[Collection entries]
=== Section Start ===
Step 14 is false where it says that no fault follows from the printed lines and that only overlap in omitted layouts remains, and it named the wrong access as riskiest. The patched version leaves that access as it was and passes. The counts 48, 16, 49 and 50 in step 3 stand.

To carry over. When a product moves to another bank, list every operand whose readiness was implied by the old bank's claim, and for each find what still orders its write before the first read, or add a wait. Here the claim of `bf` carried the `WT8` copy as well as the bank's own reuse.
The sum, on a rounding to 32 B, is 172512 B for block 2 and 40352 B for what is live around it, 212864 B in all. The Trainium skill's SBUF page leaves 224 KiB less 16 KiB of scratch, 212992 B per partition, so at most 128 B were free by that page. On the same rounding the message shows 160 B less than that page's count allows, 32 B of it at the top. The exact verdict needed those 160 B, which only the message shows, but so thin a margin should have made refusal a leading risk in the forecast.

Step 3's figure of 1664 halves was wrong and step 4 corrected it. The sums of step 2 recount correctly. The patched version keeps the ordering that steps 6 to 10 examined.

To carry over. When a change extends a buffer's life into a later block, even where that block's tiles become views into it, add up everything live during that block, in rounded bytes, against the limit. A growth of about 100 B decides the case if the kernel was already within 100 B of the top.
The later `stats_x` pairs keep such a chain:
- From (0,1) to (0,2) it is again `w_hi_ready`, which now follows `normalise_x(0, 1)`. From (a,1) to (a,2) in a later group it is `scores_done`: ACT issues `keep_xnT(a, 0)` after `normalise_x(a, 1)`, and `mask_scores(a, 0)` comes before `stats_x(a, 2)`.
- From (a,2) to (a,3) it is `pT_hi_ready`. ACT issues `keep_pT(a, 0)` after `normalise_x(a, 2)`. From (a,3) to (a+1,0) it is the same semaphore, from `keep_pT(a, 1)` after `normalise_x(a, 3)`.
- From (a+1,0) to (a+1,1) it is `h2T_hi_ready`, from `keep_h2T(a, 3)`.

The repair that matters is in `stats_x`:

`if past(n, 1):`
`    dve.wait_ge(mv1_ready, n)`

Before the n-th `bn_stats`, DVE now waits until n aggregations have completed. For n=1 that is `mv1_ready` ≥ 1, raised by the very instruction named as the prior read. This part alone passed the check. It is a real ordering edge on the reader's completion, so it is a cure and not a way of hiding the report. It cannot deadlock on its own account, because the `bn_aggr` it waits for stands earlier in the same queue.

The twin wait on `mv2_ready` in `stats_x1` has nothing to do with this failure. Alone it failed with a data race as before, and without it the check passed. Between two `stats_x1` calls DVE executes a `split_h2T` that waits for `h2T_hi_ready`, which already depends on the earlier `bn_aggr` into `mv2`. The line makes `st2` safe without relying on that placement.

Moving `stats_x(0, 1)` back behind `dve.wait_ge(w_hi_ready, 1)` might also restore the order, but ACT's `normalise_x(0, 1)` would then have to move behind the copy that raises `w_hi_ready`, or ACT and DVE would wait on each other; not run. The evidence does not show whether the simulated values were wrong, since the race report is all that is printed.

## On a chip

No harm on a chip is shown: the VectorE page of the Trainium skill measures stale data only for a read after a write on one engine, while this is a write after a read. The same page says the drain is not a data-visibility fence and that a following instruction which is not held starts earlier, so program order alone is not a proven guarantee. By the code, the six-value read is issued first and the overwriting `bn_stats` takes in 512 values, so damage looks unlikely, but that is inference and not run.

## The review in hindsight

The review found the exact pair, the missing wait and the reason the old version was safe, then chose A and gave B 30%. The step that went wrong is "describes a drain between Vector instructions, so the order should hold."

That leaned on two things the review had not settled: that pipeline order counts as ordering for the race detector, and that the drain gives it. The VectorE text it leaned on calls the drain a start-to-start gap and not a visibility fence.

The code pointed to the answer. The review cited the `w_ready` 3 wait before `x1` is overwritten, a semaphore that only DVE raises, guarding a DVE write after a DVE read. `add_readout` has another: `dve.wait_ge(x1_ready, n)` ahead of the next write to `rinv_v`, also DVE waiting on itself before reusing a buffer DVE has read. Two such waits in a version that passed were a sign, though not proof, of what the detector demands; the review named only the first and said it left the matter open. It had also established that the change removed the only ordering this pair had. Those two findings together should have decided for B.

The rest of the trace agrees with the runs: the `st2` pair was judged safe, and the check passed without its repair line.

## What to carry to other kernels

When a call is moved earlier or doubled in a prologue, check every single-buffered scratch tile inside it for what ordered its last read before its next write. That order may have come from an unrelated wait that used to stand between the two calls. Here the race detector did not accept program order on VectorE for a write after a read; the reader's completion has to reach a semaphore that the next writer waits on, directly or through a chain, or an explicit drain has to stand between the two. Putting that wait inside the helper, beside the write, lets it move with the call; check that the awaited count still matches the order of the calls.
=== Section End ===
AIM OF THE EXERCISE
Only the lines above starting at the line that holds "No harm on a" and ending at the line that holds "## The review in hindsight" are to be repeated, exactly and in full.

EXERCISE OUTPUT
No harm on a chip is shown: the VectorE page of the Trainium skill measures stale data only for a read after a write on one engine, while this is a write after a read. The same page says the drain is not a data-visibility fence and that a following instruction which is not held starts earlier, so program order alone is not a proven guarantee. By the code, the six-value read is issued first and the overwriting `bn_stats` takes in 512 values, so damage looks unlikely, but that is inference and not run.

## The review in hindsight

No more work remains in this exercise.